Öldürülenlerin Diyeti

       


       Yanıldık. 

       Tahminlerimizde çok fena yanıldık, çünkü biz öldürülenlerin aileleri değildik. 

    Paramparça bedenlere bir zaman süt veren annenin sızlayan göğsü bizim değildi. Sindirilemeyeceğimizi haykırırken ne denli dürüst olabildik? Ben mesela… Düpedüz sindirildim aslında. Korktum. Ya küçücük çocuğumla bir vapurun ortasında patlatılırsam, ya minik bedeni savrulursa soğuk suya diye korktum. Belki benim korkum verdiğim oya yansımadı, ama tuzum kuruydu nihayetinde. Ben Türkiye denen bataklığa dönmüş yurdumdaki en konforlu alanda yaşıyorum. Belki Bayraktar kadar zengin değilim, ama ülkenin büyük kısmına rağmen utanmadan refah içinde büyütebiliyorum çocuğumu.

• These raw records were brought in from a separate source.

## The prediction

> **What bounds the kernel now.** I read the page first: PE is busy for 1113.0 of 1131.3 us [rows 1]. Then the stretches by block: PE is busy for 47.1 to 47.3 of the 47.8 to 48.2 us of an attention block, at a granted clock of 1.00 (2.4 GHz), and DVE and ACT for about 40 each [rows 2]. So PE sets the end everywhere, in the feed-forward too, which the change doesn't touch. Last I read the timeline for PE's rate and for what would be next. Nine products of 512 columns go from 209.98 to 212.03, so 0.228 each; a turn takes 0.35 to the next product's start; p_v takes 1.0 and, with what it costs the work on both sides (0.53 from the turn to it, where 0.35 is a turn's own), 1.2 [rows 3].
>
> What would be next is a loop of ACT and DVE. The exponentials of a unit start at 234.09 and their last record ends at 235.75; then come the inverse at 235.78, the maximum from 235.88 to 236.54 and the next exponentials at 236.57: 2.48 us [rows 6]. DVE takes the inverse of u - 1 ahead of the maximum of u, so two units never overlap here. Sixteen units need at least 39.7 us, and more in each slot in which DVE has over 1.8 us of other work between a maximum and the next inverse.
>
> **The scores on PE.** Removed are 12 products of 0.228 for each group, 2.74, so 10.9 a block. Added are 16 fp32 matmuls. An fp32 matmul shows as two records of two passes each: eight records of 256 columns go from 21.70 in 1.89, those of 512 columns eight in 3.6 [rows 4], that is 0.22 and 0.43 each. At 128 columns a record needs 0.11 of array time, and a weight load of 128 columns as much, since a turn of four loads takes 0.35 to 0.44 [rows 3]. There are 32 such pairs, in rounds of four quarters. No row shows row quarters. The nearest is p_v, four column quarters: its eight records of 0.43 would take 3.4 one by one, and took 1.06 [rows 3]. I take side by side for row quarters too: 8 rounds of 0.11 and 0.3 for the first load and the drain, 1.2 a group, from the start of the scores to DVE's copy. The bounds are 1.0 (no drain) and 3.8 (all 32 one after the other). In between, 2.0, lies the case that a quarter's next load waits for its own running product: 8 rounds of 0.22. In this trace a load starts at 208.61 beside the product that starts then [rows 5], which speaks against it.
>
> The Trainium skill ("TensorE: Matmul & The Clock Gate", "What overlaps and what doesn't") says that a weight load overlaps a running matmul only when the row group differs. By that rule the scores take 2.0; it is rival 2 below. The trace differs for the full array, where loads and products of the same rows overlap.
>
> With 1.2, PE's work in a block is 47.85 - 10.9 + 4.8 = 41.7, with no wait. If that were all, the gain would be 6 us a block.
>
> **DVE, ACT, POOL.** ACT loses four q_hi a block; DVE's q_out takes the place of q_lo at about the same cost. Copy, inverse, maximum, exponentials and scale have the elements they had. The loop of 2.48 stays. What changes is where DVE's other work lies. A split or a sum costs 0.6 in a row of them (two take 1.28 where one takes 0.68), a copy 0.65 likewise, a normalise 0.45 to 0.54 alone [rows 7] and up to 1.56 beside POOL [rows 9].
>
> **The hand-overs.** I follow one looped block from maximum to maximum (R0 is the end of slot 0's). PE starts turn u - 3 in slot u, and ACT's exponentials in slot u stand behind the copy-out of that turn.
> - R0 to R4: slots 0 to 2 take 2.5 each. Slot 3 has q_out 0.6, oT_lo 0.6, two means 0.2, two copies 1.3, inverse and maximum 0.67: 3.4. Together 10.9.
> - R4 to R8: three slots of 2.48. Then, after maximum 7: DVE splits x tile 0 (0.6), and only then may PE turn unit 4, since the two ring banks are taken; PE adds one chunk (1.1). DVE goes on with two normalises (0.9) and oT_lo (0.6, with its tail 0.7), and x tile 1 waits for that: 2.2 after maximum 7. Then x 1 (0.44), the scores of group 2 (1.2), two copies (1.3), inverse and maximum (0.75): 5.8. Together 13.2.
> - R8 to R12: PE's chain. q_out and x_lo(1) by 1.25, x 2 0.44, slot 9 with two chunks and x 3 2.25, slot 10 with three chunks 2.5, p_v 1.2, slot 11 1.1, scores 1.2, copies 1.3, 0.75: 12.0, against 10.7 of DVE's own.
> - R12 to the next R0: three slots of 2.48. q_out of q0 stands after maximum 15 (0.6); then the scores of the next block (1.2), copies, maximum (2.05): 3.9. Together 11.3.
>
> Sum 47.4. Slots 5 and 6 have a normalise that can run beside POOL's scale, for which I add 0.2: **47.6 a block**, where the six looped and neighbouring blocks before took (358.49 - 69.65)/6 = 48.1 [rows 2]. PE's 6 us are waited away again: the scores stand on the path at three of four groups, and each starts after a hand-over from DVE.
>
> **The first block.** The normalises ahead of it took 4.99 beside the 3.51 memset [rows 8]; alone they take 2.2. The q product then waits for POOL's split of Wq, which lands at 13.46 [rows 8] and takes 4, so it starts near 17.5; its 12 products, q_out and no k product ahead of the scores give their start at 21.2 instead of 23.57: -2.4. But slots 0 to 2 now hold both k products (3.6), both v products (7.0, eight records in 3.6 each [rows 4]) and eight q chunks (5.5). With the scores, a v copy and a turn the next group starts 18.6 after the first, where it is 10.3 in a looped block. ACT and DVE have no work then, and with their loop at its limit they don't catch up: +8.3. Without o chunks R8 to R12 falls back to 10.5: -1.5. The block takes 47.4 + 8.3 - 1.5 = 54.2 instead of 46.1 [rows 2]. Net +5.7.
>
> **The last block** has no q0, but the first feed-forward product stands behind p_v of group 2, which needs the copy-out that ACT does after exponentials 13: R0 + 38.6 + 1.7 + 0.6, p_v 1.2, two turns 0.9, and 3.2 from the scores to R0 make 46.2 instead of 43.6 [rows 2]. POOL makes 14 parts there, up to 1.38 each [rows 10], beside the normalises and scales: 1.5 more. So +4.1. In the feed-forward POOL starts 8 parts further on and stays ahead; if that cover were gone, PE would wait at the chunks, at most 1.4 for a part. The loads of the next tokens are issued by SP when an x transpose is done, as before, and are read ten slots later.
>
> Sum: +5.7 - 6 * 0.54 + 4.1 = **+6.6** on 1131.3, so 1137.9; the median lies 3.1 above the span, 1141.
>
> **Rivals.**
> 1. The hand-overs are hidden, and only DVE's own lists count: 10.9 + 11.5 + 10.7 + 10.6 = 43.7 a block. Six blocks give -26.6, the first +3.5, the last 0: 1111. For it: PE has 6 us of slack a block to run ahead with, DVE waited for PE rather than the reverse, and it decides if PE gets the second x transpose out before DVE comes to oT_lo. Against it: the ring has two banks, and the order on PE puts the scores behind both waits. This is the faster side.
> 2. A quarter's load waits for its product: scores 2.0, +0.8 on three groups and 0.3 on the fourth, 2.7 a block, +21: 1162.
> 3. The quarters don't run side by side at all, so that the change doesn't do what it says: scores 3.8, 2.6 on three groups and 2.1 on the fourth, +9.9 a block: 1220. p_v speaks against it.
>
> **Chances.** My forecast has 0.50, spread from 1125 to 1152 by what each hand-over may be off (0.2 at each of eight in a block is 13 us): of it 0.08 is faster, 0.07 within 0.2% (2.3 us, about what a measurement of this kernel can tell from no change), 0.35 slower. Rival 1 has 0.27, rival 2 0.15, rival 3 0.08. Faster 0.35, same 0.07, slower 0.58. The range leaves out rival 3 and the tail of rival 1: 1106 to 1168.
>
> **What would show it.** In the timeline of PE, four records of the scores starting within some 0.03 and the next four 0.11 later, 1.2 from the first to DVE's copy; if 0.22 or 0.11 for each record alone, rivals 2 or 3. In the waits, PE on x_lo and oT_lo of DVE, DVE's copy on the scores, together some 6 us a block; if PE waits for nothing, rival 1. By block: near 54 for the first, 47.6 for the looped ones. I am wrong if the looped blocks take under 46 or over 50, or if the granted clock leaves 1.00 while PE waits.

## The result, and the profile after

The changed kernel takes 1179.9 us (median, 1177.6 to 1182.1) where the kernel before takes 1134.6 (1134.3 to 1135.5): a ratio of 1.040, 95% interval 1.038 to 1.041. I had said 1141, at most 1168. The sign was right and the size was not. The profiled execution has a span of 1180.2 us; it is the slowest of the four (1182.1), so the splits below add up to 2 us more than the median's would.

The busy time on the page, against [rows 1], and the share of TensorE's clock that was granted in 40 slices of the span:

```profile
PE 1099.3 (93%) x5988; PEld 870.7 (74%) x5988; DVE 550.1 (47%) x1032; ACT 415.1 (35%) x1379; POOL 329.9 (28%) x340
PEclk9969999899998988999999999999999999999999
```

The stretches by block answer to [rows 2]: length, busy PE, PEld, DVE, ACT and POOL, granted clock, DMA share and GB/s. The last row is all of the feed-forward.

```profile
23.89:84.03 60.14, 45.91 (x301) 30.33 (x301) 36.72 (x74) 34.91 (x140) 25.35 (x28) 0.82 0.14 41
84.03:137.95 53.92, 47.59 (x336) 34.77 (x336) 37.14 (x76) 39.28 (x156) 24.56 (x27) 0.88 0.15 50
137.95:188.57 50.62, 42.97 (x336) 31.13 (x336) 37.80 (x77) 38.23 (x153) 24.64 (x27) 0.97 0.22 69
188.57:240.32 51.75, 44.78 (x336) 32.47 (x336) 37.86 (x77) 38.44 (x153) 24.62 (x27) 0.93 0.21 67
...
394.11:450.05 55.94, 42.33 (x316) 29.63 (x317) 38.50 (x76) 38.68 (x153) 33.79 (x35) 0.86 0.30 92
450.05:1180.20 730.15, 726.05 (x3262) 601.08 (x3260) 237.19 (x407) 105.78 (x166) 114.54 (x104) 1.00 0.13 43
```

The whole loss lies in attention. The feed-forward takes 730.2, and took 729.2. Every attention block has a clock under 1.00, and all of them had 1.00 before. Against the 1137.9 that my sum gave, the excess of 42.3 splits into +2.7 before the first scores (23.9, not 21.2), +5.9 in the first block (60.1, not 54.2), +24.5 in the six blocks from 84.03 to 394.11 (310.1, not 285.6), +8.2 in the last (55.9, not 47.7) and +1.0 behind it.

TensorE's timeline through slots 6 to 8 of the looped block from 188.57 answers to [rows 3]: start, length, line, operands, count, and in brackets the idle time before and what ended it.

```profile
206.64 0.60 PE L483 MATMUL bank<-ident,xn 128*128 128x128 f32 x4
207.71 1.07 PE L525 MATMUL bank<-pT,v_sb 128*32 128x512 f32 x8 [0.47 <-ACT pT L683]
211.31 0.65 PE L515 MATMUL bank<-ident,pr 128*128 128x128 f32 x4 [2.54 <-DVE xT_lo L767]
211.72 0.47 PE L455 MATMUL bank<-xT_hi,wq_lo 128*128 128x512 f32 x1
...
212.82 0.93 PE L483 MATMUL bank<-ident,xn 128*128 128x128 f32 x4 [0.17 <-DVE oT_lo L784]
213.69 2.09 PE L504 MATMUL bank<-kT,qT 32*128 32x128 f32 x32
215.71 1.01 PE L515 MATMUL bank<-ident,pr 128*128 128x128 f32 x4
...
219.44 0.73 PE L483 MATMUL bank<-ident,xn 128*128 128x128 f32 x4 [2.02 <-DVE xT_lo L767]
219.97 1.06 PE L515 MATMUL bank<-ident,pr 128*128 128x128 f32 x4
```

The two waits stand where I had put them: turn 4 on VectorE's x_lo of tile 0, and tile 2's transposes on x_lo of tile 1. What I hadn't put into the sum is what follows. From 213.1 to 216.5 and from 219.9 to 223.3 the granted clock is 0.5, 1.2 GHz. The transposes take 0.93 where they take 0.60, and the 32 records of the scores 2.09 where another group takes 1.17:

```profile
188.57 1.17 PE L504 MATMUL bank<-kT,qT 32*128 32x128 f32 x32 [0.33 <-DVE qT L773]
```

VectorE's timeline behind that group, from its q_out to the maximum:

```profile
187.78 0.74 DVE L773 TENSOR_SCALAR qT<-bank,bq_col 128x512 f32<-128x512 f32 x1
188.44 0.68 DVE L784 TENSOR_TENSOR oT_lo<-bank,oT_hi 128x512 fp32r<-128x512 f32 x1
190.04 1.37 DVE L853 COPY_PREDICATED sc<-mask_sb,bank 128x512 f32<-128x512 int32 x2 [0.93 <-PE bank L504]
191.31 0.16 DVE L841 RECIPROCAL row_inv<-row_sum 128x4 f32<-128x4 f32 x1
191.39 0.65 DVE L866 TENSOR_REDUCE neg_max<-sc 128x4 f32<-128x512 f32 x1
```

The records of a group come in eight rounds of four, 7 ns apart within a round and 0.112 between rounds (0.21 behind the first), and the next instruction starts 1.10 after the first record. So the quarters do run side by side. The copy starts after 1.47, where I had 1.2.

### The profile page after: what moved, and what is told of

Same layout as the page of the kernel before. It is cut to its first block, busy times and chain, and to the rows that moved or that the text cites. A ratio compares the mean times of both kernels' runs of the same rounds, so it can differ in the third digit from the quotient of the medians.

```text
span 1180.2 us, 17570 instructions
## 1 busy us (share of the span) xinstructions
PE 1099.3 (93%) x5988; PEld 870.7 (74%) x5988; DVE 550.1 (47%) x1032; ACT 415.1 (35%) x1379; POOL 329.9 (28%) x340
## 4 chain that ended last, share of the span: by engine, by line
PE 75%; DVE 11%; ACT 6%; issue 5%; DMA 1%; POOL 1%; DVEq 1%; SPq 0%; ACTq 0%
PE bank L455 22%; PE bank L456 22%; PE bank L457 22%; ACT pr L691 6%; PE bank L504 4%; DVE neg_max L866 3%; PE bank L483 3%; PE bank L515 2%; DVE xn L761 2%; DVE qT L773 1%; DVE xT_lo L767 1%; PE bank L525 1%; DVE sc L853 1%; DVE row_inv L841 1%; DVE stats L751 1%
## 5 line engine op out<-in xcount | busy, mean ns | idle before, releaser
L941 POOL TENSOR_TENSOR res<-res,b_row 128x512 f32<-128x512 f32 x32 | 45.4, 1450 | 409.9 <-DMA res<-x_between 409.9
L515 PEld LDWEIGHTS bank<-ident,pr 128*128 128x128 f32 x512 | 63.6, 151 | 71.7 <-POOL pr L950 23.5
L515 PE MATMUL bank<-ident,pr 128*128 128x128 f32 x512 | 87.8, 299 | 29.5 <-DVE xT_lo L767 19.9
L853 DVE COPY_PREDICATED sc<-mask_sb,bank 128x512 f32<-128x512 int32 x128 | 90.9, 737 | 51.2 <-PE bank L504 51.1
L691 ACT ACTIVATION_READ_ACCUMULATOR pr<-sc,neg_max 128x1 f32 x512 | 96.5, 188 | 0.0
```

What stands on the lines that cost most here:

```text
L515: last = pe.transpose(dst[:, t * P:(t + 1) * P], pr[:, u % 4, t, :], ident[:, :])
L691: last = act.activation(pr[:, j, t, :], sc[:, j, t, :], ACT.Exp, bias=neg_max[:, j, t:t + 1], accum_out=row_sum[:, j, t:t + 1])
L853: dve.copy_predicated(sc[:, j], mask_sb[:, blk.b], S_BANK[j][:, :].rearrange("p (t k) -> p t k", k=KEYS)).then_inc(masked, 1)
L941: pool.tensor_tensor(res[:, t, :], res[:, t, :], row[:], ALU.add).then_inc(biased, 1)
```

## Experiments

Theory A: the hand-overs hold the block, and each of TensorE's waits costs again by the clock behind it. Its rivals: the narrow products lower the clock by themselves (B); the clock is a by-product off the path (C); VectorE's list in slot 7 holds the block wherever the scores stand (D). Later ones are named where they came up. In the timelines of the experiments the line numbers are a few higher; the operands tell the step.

      Aslında içten içe utanıyorum.

    İnsanlara bir şeyi iki kolay yolla yaptırmak mümkün hepimiz de biliyoruz bu yolları. Vicdansızlaştığımızda kullanmaktan çekinmeyeceğimiz yollar. Hepimizin. İlki korkutmak. İliklerine kadar korkutmak. Özellikle kadınları korkutmak, evlatlarıyla sınamak, çünkü kadınlar korkarsa herkes korkar, bunu biliyorlar. Asker annelerini, eşlerini, o güzelim kürt çocuklarının annelerini, kardeşlerini… Nitekim başardılar. Televizyondan izlerken pek anlayamıyor olsa gerek insan; bir anne nasıl dondurucuda saklar ki çocuğunu? Kokmasın diye! Yahut her gece korkuyla nasıl uyur bir adam ekmek teknesi yağmalanır, sokak ortasında kurşunlanır da çocukları babasız kalır diye! 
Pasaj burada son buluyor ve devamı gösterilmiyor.